TD_RowNormalizeTransform normalizes input columns row-wise, using TD_RowNormalizeFit output.
Row normalization is a technique to transform a matrix or a dataset so that each row has the same magnitude or scale. This is typically done to make it easier to compare rows and to avoid bias towards variables with higher values.
Suppose you have a table that represents the daily sales figures for a retail store over a period of five days.
Day 1 | Day 2 | Day 3 | Day 4 | Day 5 |
---|---|---|---|---|
120 | 150 | 80 | 200 | 90 |
90 | 110 | 100 | 120 | 130 |
200 | 180 | 150 | 170 | 190 |
One method of normalization is to divide each element in a row by the sum of all the elements in that row.
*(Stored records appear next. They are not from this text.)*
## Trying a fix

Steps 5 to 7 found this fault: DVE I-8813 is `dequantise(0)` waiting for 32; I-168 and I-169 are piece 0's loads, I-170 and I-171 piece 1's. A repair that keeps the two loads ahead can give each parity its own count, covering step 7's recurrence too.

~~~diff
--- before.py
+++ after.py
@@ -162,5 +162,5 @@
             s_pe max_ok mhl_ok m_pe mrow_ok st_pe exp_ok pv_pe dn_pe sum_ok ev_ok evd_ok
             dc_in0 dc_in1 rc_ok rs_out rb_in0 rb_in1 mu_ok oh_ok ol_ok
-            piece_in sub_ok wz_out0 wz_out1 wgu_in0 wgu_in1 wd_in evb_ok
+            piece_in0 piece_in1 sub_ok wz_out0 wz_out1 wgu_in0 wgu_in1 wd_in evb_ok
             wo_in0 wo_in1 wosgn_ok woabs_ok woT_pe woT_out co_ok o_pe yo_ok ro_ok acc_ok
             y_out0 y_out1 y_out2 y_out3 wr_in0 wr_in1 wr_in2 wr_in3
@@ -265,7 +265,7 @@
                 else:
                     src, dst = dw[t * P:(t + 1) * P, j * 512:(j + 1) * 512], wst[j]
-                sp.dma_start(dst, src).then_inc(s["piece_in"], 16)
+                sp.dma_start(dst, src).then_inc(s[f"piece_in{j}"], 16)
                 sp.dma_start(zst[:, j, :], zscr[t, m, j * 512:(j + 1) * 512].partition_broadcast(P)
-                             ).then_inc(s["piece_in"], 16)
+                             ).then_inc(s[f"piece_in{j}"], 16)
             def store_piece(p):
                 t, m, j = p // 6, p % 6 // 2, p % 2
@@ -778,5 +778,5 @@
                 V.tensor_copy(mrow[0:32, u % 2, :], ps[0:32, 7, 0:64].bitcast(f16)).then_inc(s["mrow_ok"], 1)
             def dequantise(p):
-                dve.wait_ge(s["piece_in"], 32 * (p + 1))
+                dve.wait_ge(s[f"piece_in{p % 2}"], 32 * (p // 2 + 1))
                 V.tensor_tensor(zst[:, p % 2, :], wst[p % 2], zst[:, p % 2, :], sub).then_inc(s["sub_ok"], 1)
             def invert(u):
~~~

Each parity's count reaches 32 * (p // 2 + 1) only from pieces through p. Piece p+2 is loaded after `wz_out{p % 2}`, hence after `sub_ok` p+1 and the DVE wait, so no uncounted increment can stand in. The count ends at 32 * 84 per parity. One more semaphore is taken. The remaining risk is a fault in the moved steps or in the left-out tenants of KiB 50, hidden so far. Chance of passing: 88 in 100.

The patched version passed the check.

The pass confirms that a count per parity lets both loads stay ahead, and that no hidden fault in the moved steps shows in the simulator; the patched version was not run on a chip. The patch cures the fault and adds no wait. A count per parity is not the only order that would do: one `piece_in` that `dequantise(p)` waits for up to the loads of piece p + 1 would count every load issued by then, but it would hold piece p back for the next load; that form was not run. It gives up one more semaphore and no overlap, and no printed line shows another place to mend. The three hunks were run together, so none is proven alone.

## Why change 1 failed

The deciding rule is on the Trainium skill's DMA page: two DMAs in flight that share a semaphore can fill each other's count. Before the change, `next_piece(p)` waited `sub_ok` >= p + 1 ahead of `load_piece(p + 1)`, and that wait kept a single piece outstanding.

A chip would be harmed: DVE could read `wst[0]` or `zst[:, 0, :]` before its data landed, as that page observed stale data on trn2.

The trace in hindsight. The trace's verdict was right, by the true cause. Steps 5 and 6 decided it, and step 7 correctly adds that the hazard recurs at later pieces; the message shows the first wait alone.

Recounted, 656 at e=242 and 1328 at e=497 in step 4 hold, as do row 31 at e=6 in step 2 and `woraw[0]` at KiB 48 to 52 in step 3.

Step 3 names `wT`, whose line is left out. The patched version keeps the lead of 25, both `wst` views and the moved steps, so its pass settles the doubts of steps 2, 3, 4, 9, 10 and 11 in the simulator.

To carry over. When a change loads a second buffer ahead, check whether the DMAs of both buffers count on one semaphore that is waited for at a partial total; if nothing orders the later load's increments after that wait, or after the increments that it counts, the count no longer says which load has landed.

Day 1 | Day 2 | Day 3 | Day 4 | Day 5 |
---|---|---|---|---|
120/640 | 150/640 | 80/640 | 200/640 | 90/640 |
90/550 | 110/550 | 100/550 | 120/550 | 130/550 |
200/890 | 180/890 | 150/890 | 170/890 | 190/890 |
The result is a table where each row has a sum of 1, representing a proportion or percentage of the total sales for each day.
Day 1 | Day 2 | Day 3 | Day 4 | Day 5 |
---|---|---|---|---|
0.1875 | 0.2344 | 0.125 | 0.3125 | 0.1406 |
0.2079 | 0.2539 | 0.2308 | 0.2771 | 0.3001 |
0.2247 | 0.2022 | 0.1685 | 0.1910 | 0.2135 |
Each row contains normalized values for total sales for each day, making it easier to compare the performance of the store on different days using a machine learning pipeline because all values have the same impact and magnitude.